また、日本の女性管理職比率がなかなか上がらない理由については、本人が管理職になりたがらないからという意見もある。だが、白河さんは「なぜそうなのか、その原因を考えるべき。女性の意欲を上げたいなら、制度をつくるだけ、励ますだけではだめです。女性活躍は、女性が仕事と家庭を無理なく両立するための働き方改革や、古い男性OSをアンインストールするための風土改革とセットで進める必要があるのです」という。
男性中心企業では、女性向け商品の開発であっても、女性のリアルな声よりも、男性が抱く理想の女性像を取り入れてつくられるモノが多くなる。「女性用はピンク」「女性はスカート」など、「女性はこうだ」というバイアスでつくられてしまうからだ。
働く女性たちが本当に欲しいモノは市場になかった
意外に知られていないが、女性はキャリアを重ねるほど、ビジネスで持ち歩く荷物が多くなる。バッグにデザイン性を求めると小さくなり、高級感を求めれば重くなる。さらには、機能性を求めるとなると男性向けのビジネスバッグしかないというジレンマに陥る。もちろん、価格によっては管理職が持つべきものにはほど遠くなり……。事実、キャリア女性たちの多くは「小さなバッグに憧れる。でも、仕事をしている以上、小さいバッグを選択すれば、必然的にバッグの複数持ちにならざるをえない」(金融)と語る。編集部が、こうした働く女性たちのリアルな声をカタチにして製作した「本革なのに軽くて大容量」のトートバッグは、ファーストロットが20時間で完売するほどたくさんの働く女性たちから支持された。

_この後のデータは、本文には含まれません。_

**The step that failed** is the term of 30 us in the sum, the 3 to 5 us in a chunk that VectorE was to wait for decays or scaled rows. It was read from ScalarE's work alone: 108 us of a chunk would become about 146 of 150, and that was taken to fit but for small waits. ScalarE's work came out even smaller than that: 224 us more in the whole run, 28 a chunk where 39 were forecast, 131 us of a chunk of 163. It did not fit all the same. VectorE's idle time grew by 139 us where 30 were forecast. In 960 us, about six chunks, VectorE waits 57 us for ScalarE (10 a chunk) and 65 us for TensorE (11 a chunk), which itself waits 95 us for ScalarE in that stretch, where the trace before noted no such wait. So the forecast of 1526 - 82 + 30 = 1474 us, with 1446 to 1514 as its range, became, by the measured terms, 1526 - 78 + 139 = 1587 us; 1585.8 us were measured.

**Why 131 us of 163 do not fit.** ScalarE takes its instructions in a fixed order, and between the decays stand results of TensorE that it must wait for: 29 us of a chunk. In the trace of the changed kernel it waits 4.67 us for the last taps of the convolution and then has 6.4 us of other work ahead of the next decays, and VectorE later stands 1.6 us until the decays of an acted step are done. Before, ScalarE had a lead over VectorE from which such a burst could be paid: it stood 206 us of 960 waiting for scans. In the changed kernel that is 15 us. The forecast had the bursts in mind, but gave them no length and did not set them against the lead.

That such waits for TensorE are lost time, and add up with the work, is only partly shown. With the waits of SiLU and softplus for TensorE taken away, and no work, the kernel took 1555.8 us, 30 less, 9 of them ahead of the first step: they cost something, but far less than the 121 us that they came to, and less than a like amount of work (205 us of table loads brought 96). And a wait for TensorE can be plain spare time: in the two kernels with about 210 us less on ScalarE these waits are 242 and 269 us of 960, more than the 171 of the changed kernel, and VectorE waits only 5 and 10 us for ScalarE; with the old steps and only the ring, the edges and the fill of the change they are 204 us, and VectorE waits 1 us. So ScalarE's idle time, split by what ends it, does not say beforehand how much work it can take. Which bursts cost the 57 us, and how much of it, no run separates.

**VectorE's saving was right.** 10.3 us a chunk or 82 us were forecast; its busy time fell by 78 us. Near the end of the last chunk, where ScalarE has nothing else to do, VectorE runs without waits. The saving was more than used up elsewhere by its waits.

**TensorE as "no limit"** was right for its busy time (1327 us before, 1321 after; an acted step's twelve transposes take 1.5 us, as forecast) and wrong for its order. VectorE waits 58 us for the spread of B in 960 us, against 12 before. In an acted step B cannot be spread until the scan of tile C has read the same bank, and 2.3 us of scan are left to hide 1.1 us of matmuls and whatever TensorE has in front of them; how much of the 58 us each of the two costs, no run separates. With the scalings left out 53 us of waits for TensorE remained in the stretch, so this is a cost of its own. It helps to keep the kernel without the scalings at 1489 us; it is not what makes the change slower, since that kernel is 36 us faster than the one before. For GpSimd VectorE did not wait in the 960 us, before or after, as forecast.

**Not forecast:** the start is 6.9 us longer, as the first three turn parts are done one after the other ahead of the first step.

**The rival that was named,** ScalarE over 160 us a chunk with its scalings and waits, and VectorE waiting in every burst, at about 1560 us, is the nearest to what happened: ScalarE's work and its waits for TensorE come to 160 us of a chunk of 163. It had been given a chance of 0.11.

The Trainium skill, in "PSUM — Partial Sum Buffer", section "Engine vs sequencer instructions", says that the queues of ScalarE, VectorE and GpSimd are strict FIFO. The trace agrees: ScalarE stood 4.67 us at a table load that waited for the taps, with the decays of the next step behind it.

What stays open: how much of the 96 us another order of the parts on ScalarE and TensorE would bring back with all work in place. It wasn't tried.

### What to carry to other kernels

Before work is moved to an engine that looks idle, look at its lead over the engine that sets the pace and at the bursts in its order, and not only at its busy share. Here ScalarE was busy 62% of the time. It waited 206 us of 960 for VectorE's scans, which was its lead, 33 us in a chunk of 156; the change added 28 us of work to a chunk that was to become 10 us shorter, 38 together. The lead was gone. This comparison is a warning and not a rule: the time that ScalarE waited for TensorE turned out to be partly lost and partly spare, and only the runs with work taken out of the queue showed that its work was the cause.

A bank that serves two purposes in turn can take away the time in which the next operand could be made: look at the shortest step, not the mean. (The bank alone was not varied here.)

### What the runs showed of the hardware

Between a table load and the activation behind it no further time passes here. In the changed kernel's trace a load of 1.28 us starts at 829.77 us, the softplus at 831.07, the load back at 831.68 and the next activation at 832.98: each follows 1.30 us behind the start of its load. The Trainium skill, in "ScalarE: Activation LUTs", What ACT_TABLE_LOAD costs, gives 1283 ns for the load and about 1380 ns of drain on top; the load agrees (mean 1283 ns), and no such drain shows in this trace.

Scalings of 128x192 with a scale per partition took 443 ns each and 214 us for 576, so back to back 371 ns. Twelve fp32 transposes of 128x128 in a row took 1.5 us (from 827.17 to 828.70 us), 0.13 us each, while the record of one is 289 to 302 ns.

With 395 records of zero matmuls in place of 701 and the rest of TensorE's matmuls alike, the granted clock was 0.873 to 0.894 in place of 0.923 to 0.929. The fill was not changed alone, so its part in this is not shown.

また、その後のコロナ禍で出退社時にPCを持ち歩く人が格段に増加。女性たちは重い荷物をより快適に持ち運べる“リュックサック(以下リュックという)”を探していることがわかった。
“リュック”は、これまでビジネスマナーの観点から、仕事で持つのはNGという暗黙のルールがあった。ここ10年ほどで男性ビジネスパーソンには浸透したものの、まだまだ男性向けの領域だった。そんな中、編集部は女性向け“ビジネスリュック”の開発に踏み切ったのだが、マナーをはじめ「働く女性はこうあるべきだ」という画一的な視点から反対する声も多くあったのは事実。実際、発売してみると「こんなリュックを待っていた」(メーカー)、「どこにもないので男性用で代用していた」(製薬)という反響の声が寄せられたほどだ。
今後熱いのは可処分所得の多い「キャリア女性」マーケット
現在、女性を対象としたマーケット、市場の拡大に伴い、さまざまな属性に合わせた商品が開発・販売されている。
編集部では、働く女性たちの“リアル”な声をもとに、これまで市場で見過ごされていたニッチな「キャリア女性向け」というマーケットの可能性を見いだした。これからはもっともっと働く女性が増え、キャリアを重ねる女性も増加していく。安定した収入があり、可処分所得も多い彼女たちは、自分で選び取る力も高い。“いい”と思うものには、惜しむことなくお金をかけるといった特徴も持ち合わせている。
働く女性が急増する今、風土改革を進める企業も増え、女性をターゲットにしたさまざまなアイテムに女性自身の意見が取り入れられつつある。女性たちの声には、それまで気付けなかった新たなヒントが隠れているからだ。ファッションに限らず、家具、住居に至るまで彼女たちをターゲットにした市場開発には可能性が満ちあふれている。
人生100年時代の今、定年後も働き続ける女性はさらに増え、属性ごとのニーズの変化・多様化は今以上に加速するだろう。これまでのような単なる「女性」とひとくくりにしたマーケットではないものが求められる。